● **Dataset entries**:

↓

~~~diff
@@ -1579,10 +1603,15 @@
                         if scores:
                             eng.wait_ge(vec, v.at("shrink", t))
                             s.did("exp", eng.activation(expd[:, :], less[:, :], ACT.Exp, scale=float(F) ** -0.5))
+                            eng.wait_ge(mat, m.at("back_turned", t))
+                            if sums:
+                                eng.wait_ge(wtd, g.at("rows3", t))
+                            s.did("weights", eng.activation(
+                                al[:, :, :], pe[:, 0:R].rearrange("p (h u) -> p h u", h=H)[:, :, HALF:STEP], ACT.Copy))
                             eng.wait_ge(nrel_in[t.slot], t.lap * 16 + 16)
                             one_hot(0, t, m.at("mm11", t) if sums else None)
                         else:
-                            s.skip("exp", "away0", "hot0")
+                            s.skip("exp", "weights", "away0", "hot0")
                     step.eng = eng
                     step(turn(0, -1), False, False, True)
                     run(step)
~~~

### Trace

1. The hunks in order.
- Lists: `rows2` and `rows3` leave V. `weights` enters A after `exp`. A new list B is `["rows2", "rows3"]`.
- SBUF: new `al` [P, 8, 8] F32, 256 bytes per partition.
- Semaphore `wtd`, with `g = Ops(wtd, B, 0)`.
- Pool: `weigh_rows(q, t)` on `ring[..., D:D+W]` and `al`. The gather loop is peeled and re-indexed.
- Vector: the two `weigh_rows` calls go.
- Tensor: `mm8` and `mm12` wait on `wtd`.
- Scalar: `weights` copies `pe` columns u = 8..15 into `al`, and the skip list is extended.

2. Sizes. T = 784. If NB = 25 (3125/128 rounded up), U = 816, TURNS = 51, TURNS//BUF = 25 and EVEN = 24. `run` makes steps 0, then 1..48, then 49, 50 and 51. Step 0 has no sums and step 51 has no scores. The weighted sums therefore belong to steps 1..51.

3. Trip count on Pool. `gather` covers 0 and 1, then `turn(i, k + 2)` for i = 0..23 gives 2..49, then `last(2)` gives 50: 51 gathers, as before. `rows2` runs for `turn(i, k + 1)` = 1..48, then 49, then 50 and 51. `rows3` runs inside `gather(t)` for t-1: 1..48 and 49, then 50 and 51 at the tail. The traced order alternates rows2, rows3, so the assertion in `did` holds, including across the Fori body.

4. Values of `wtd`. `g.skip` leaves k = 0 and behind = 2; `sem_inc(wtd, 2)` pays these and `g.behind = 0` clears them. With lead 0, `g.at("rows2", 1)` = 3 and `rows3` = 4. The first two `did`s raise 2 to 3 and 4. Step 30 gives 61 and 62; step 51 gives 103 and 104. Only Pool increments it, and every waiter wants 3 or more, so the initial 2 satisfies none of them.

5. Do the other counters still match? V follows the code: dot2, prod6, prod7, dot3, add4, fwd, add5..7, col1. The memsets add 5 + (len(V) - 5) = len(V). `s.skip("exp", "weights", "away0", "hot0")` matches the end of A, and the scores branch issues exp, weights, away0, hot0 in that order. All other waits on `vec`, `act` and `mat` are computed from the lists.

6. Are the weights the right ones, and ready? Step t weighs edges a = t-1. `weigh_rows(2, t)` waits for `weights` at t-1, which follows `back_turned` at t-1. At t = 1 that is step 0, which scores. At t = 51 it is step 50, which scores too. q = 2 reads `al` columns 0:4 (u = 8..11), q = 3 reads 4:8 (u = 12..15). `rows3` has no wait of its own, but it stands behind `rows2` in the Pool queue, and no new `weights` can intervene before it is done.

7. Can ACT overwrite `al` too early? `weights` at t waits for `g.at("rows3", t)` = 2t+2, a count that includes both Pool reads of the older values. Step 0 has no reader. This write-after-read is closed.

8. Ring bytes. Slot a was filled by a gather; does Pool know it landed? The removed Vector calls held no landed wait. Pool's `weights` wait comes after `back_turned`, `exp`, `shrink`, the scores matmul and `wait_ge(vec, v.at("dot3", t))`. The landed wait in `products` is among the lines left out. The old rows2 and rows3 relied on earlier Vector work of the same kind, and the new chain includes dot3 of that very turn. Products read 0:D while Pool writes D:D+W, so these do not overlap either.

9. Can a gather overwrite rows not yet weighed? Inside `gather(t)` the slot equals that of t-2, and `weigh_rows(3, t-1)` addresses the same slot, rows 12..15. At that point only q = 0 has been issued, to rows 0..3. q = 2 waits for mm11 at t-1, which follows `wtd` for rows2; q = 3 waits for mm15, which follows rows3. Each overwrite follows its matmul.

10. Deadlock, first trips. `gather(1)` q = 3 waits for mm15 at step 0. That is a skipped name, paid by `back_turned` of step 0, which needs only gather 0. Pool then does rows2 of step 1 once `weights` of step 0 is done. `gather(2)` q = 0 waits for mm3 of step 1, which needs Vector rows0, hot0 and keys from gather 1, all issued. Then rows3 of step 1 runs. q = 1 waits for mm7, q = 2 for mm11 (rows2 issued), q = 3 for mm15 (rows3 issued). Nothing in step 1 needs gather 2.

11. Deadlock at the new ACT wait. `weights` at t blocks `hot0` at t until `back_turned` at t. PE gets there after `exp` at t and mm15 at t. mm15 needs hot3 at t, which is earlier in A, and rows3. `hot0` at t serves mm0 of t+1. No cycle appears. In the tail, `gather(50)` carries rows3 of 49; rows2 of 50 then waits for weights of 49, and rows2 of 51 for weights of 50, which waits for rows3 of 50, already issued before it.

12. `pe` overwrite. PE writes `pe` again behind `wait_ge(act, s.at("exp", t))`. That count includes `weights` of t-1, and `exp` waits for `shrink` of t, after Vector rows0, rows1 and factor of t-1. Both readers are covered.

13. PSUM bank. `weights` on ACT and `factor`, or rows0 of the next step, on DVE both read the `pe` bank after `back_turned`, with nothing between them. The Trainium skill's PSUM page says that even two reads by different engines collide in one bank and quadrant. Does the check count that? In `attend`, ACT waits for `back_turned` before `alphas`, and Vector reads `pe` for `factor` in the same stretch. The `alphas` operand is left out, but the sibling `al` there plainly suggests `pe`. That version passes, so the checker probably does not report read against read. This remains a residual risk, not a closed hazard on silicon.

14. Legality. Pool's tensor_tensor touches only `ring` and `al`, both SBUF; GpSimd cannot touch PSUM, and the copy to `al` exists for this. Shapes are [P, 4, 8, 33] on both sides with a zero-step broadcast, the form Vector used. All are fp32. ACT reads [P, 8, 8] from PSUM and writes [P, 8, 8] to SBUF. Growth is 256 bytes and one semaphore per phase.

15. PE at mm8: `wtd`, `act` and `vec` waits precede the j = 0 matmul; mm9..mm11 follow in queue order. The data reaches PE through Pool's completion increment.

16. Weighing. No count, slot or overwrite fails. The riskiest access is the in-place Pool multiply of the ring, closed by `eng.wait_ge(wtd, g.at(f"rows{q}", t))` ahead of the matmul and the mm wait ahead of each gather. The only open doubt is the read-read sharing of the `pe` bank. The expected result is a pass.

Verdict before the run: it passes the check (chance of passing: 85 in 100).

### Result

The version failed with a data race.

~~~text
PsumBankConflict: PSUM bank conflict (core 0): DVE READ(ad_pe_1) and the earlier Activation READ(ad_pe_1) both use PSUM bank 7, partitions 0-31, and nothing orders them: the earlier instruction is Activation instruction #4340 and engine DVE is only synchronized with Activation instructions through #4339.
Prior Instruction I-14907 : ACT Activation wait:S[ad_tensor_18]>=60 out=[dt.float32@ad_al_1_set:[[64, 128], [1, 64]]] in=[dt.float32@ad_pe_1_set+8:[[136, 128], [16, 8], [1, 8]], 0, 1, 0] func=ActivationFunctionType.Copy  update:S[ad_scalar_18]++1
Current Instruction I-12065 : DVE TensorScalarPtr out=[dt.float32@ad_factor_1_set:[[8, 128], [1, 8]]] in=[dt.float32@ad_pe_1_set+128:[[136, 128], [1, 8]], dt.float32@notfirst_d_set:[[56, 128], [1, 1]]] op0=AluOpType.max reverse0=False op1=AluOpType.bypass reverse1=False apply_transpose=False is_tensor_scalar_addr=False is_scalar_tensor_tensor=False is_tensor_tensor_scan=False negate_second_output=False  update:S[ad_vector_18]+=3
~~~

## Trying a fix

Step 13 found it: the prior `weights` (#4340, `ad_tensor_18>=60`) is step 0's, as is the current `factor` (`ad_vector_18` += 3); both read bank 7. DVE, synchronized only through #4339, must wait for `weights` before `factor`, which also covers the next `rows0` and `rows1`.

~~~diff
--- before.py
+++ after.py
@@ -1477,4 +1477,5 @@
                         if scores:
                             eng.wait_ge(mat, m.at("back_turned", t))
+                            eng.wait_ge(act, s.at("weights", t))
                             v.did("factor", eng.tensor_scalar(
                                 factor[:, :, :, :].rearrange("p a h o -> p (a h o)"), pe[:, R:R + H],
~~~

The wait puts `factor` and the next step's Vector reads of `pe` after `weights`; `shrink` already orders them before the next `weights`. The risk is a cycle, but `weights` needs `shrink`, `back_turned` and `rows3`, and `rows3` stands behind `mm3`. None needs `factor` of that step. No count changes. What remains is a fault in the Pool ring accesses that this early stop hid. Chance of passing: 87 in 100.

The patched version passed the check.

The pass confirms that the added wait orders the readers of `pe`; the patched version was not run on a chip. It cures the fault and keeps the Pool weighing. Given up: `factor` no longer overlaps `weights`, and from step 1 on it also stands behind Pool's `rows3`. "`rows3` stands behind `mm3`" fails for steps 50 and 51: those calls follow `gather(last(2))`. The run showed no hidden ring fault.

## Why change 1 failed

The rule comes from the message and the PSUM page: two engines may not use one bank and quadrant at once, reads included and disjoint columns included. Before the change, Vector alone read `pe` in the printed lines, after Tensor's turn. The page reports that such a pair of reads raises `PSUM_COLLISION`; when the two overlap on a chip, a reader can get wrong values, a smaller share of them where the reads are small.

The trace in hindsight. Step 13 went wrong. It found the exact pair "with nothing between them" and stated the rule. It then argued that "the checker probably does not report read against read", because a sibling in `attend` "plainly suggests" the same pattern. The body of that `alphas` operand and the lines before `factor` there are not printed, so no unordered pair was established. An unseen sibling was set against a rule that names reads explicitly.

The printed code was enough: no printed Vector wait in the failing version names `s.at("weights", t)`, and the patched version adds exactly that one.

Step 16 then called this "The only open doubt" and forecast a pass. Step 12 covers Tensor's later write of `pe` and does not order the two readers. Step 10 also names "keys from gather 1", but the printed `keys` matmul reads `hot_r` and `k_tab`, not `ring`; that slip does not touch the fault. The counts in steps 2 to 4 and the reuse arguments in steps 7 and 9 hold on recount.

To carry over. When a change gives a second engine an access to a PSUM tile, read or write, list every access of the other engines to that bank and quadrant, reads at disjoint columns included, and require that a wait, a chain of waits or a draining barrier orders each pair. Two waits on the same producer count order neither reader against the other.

↑
↓

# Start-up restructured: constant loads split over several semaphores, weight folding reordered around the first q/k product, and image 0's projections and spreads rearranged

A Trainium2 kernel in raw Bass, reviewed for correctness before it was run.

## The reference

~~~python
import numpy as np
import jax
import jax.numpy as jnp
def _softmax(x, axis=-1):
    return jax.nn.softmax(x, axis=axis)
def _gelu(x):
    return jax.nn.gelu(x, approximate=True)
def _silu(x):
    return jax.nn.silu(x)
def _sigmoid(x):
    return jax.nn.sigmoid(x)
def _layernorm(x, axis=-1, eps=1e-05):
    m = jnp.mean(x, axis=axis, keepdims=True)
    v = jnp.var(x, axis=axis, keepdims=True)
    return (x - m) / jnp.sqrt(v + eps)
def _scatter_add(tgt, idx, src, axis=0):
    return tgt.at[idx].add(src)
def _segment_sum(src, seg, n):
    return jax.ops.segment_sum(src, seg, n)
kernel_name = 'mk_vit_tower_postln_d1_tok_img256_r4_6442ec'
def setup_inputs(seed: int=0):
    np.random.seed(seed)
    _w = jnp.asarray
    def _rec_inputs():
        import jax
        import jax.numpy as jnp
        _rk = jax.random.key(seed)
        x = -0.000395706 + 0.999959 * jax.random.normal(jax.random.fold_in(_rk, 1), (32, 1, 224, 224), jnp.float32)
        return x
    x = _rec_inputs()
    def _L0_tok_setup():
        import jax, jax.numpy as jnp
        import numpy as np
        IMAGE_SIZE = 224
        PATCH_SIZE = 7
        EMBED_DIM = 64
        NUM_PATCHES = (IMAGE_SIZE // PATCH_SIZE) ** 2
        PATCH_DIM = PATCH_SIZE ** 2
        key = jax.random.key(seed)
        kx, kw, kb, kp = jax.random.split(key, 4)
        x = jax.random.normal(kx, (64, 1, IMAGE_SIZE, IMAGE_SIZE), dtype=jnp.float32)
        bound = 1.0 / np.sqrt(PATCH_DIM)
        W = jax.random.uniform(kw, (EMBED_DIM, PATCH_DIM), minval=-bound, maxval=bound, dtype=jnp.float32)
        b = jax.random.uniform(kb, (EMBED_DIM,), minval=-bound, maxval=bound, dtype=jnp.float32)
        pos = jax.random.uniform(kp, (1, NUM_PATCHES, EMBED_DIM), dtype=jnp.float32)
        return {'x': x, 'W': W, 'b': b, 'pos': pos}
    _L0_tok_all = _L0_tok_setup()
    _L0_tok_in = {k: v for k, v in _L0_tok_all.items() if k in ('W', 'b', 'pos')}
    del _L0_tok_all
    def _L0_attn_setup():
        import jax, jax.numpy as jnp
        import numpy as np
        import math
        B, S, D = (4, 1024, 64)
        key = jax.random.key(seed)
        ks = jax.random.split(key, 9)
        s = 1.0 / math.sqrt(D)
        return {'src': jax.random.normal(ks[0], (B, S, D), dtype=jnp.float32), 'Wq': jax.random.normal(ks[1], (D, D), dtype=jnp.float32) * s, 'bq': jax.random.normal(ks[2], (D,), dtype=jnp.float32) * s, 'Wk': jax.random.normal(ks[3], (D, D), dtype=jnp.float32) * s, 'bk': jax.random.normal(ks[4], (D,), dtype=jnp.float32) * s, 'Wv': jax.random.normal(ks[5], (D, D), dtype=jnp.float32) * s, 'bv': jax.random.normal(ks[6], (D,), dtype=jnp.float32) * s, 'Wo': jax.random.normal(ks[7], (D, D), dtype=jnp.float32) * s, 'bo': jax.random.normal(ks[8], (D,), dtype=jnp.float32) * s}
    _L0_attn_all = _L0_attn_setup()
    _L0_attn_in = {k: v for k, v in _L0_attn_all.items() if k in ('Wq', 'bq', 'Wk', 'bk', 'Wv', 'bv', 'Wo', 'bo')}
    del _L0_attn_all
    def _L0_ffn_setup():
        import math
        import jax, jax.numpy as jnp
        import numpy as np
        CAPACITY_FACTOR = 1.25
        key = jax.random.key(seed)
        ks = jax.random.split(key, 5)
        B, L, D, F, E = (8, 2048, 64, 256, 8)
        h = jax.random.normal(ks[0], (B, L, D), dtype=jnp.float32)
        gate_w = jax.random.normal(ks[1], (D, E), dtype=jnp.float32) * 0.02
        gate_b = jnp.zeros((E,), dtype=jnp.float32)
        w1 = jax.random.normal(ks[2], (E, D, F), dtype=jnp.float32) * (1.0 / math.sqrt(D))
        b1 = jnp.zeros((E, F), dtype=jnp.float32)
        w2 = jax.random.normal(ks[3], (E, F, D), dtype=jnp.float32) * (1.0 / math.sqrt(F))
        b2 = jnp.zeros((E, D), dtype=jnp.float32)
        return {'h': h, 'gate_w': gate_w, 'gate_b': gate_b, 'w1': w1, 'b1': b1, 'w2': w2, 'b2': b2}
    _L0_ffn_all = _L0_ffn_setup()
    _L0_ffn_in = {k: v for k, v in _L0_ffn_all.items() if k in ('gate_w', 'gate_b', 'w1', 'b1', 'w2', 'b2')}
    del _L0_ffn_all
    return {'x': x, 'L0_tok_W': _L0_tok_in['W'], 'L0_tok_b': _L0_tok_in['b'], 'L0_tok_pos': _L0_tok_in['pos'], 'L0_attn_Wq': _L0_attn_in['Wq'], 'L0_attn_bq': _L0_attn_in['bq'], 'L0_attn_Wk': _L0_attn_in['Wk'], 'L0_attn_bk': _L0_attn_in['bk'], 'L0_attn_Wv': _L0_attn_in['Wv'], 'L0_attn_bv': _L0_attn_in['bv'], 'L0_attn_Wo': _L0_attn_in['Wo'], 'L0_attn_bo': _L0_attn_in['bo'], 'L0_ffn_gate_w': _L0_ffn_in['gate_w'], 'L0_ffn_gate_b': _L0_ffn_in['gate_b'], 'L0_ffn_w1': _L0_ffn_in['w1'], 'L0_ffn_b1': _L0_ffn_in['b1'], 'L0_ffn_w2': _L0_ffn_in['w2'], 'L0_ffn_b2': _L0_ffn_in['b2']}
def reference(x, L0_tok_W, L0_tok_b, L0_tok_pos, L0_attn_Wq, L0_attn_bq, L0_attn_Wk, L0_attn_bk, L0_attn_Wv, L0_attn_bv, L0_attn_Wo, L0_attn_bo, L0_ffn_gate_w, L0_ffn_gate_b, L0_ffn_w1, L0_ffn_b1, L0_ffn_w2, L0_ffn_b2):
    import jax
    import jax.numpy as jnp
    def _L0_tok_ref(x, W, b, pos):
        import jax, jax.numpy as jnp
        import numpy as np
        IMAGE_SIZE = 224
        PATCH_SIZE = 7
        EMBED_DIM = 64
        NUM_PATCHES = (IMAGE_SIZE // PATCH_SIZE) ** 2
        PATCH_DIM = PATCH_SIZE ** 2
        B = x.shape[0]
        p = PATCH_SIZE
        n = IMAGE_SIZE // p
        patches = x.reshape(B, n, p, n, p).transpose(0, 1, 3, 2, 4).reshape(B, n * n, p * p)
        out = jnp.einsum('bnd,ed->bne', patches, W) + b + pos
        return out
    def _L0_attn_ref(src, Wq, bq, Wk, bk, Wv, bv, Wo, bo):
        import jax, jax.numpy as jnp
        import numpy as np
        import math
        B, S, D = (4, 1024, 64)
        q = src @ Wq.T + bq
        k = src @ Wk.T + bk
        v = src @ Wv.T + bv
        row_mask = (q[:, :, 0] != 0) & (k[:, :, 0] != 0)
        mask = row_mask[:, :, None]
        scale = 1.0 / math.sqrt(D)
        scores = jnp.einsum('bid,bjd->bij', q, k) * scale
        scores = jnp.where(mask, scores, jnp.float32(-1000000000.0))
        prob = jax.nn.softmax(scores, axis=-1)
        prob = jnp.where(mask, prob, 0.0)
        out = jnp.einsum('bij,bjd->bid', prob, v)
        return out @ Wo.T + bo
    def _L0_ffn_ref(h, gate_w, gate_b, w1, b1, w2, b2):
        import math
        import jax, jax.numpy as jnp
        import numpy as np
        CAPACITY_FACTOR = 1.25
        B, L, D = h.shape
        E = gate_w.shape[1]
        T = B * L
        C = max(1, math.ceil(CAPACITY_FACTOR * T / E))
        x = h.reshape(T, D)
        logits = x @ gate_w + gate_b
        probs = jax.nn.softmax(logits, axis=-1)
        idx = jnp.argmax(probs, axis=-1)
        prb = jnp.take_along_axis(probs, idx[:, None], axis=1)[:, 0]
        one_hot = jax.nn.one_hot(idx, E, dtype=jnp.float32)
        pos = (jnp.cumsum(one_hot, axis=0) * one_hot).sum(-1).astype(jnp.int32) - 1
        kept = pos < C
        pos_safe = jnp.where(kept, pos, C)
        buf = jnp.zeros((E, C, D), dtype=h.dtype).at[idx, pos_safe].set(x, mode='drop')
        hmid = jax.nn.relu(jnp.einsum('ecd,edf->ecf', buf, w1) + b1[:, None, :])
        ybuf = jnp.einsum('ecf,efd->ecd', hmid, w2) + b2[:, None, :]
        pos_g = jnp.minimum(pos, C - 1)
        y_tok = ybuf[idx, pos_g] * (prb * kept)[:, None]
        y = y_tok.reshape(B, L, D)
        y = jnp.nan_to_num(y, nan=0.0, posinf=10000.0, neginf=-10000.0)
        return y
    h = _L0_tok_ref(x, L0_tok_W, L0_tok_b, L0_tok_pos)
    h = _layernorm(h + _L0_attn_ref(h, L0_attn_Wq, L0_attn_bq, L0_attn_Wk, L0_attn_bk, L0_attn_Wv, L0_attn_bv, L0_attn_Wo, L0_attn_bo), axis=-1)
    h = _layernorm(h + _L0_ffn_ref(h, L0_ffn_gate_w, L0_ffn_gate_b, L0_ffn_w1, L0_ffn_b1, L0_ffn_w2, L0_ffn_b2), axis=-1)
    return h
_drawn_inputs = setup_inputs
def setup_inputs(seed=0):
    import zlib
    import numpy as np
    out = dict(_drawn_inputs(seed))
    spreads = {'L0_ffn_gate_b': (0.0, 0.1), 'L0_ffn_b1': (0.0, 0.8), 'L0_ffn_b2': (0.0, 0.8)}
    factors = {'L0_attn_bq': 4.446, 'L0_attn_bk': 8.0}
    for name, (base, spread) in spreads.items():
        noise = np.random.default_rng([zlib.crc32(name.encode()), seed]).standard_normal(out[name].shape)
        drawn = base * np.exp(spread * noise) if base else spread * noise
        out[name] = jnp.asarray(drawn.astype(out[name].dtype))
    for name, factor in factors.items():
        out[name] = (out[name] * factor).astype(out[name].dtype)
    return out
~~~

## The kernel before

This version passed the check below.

↑

● **Exercise instructions**: All lines above from the one with "10. Deadlock, first" to the one with "11. Deadlock at", inclusive, should be copied exactly, and no other lines.

● **Answer to this exercise**:
10. Deadlock, first trips. `gather(1)` q = 3 waits for mm15 at step 0. That is a skipped name, paid by `back_turned` of step 0, which needs only gather 0. Pool then does rows2 of step 1 once `weights` of step 0 is done. `gather(2)` q = 0 waits for mm3 of step 1, which needs Vector rows0, hot0 and keys from gather 1, all issued. Then rows3 of step 1 runs. q = 1 waits for mm7, q = 2 for mm11 (rows2 issued), q = 3 for mm15 (rows3 issued). Nothing in step 1 needs gather 2.

11. Deadlock at the new ACT wait. `weights` at t blocks `hot0` at t until `back_turned` at t. PE gets there after `exp` at t and mm15 at t. mm15 needs hot3 at t, which is earlier in A, and rows3. `hot0` at t serves mm0 of t+1. No cycle appears. In the tail, `gather(50)` carries rows3 of 49; rows2 of 50 then waits for weights of 49, and rows2 of 51 for weights of 50, which waits for rows3 of 50, already issued before it.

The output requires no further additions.